Hafta başında ki köşe yazımda piyasalarda anlamsız yükseliş ve düşüşler olduğunda seyirci kalmakta fayda var demiştim. İlave olarak yön ne tarafa olursa, o tarafa doğru bir abartma olabilir demiştim. Şimdi siz değerli okurlarıma Pazartesi’den itibaren neler yaşadık, onları size anlatayım.

Hafta sonuna uluslararası derecelendirme kuruluşu Moody’s den gelen not indirimi ile uyandık. Pazartesi sermaye piyasalarının eksi yönde hareket etmesi bekleniyordu. Piayasalara can suyu vermek için iki hafta önce sermaye piyasalarına nefes aldırmaya yönelik fondan gelen %10 nakit ile endeks yukarı sürüldü. Not indirimi haberi ile aşağı gelmesi beklenen endeks %1.61’lik yükseliş yaşadı. Salı günü sabah saat 10.00’da İmalat sanayi sektörü %4.2 küçülerek geldi. Peşinden madencilik ve taşocakcılığı sektörü endeksi bir önceki yılın aynı ayına göre %9.3 azaldı. İşsizlik verisi %14.7 geldi. TÜİK’in açıkladığı verilere göre, işsiz sayısı 2019 Ocak ayında geçen yılın aynı dönemine göre 1milyon 259bin kişi artarak 4 milyon 668bin kişi oldu. İşsizlik oranı 3.9 puanlık artışla 14.7 seviyesinde gerçekleşti. İstihdam oranı ise 1.9 puan düşerek %44.5 oldu. Bu arada 18 Türk bankasının kredi notu düşürüldü. Borsa ise bu kadar kötü veriye rağmen Salı gününü %2.13 yükselerek kapattı.

Şimdi birde bunlara ilk aklıma gelenlerden, Abd-Çin ticaret savaşlarını, AB merkez bankası açıklamalarını, Hürmüz boğazında ki gerginliği, Kıbrıs doğalgaz savaşlarını, Suriye sınır problemlerini, S400 ve Trump’ın üç yeni yaptırım tehdidini ekliyorum.

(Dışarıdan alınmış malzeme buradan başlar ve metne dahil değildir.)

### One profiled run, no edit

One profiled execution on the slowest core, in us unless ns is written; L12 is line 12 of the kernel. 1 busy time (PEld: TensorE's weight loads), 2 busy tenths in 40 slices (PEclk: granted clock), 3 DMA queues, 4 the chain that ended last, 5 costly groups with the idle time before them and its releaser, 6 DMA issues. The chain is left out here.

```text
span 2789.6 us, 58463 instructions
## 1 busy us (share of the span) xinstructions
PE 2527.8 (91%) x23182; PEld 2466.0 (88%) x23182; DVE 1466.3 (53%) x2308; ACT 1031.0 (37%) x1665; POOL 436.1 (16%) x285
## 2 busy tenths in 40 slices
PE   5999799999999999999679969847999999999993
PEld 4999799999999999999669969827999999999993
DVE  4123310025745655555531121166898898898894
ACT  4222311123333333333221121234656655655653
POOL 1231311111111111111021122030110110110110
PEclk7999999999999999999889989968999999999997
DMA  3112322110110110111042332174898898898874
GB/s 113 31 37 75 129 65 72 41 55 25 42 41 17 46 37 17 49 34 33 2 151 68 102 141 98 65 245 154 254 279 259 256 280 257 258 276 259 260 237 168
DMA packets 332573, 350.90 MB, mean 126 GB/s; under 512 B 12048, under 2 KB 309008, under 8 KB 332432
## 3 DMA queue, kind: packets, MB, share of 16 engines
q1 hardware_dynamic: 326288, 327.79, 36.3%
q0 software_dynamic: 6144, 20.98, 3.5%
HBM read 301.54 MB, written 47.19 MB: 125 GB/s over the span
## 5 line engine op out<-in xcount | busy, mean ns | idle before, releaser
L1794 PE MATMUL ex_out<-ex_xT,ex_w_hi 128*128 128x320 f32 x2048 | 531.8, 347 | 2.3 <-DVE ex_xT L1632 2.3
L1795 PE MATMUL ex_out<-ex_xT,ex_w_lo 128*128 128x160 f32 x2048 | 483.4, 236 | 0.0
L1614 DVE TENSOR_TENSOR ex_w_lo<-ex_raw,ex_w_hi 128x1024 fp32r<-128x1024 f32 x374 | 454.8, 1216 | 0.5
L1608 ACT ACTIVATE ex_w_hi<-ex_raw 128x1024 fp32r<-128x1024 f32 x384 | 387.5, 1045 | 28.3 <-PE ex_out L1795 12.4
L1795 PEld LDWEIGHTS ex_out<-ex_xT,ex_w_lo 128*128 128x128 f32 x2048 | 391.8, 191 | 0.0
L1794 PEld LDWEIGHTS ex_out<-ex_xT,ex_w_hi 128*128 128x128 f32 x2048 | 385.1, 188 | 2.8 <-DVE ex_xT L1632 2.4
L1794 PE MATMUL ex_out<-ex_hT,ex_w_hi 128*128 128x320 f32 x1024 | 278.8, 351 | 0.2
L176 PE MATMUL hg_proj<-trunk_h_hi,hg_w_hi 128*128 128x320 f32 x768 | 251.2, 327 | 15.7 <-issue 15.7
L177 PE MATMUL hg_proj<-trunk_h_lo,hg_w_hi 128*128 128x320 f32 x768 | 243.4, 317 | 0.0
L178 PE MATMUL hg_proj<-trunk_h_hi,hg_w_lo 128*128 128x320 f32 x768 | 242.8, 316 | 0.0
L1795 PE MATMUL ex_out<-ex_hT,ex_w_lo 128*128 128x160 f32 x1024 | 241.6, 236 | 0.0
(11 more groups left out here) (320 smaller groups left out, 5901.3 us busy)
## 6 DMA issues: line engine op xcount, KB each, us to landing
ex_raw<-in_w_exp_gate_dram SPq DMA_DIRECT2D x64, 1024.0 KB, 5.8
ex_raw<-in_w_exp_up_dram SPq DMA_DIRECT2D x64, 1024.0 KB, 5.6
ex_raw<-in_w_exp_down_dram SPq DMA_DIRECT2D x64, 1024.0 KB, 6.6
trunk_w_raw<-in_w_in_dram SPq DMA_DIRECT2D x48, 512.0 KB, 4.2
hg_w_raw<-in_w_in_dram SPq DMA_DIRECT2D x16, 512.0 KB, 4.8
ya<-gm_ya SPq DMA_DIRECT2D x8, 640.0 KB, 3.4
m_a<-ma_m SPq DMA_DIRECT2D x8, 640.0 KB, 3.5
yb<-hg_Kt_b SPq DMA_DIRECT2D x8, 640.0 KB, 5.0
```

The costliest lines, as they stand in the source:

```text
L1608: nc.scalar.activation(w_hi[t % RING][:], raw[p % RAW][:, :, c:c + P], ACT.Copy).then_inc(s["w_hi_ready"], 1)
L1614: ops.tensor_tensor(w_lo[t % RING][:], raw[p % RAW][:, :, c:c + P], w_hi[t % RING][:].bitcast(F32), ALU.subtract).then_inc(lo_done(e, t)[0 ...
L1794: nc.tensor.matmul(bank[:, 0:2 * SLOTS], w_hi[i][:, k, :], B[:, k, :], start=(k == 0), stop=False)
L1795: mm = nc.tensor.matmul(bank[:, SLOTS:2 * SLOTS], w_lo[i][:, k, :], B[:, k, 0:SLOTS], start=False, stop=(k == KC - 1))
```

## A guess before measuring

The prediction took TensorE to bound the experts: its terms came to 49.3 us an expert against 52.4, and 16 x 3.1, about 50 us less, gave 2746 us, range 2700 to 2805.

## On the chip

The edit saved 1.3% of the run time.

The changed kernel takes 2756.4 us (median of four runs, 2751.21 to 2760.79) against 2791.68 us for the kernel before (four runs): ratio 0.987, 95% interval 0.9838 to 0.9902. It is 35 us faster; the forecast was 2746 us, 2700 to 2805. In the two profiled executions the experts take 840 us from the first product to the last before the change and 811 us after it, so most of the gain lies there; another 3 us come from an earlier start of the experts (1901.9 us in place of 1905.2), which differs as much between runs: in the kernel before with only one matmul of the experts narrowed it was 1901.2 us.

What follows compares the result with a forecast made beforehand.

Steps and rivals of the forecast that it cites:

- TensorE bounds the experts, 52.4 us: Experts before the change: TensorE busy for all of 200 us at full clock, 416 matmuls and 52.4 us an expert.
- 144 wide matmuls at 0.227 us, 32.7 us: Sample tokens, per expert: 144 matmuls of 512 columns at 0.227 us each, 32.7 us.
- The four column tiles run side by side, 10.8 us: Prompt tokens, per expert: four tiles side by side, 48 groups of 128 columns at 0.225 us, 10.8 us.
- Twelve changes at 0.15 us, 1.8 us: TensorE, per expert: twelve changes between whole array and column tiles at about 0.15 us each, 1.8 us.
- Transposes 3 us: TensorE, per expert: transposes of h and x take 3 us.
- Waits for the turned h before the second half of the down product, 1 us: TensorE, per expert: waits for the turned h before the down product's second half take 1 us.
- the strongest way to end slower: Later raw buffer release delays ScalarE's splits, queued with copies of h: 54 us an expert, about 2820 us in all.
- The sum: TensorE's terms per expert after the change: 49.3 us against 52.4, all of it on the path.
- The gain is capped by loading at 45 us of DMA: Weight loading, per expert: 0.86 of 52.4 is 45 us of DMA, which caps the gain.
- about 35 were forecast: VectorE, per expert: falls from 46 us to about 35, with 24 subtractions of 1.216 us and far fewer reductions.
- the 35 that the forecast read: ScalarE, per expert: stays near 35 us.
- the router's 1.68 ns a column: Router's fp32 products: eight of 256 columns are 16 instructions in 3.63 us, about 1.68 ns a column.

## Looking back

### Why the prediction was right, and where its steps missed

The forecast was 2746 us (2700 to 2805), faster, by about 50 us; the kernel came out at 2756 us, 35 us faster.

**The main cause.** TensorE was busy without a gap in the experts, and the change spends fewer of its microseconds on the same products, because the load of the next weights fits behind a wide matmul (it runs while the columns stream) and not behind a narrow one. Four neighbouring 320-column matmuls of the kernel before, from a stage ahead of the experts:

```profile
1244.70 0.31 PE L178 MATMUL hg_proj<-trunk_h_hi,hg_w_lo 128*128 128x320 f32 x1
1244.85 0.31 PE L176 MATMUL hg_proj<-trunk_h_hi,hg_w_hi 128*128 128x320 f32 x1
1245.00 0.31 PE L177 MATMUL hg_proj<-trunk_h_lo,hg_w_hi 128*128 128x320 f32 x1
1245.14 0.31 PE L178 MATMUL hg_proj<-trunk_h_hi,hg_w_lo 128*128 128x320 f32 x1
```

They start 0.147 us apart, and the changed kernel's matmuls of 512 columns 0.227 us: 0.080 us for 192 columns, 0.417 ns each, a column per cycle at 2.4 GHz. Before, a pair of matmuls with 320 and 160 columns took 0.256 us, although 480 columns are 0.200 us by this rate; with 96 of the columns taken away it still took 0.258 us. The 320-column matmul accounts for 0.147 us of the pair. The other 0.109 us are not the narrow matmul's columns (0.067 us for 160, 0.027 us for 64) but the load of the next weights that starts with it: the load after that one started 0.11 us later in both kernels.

Ülkemizin ekonomik durumunuda düşünürsek, son iki çeyrek küçülerek resmi olarak resesyona girdik, enflasyon hala yüksek, faizleri saymıyorum bile, asgari üçret; açlık ve yoksulluk sınırının altında kalıyor ve makas devamlı açılıyor.

Şimdi şöyle kocaman bir ufak sorunumuz var. 23 Haziran seçimleri bitip, halının altına süpürdüklerimiz ortaya çıkınca ne olacak?

Yabancı yatırımcılar için derecelendirme kuruluşların anlamı büyüktür, Bu not düşürümleri S&P ve Fitch Rating ile başladı. Moody’s son noktayı koydu. Bunun için ilave bir şeye gerek yok. Yabancı yatırımcı ülkeden kaçmaya başladı. 7 yıl önce yatırım yapılabilir notu aldık ve bunu 5 sene sonra kaybettik. Yabancı panik yapıp hemen gitmedi, bir fırsat verdi aslında. Ama biz bu fırsatı değerlendiremedik. Sonrasında hacimsiz piyasa yükselişleri başladı, ama düşüşler hacimli oldu. Bundan da şunu anlamamız lazım, yabancı mal satmaya başladı. Akabinde sattıkça DOLar alımına geçti. Yeri geldi DOLar’ın yükselişini engellemek için elini taşın altına soktu. Bunu bizi çok sevdiği için değil, daha ucuza daha fazla DOLar almak için yaptı. Yaklaşık iki aydır bankalar arası alıcı Akbank ve kesinlikle yabancı alışı. Ve ben hala borsa’yı yukarı çekip, DOLar’ı baskılayarak ne yapmaya çalıştığımızı anlayamadım. Abartmıyorum, gerçekten anlamıyorum.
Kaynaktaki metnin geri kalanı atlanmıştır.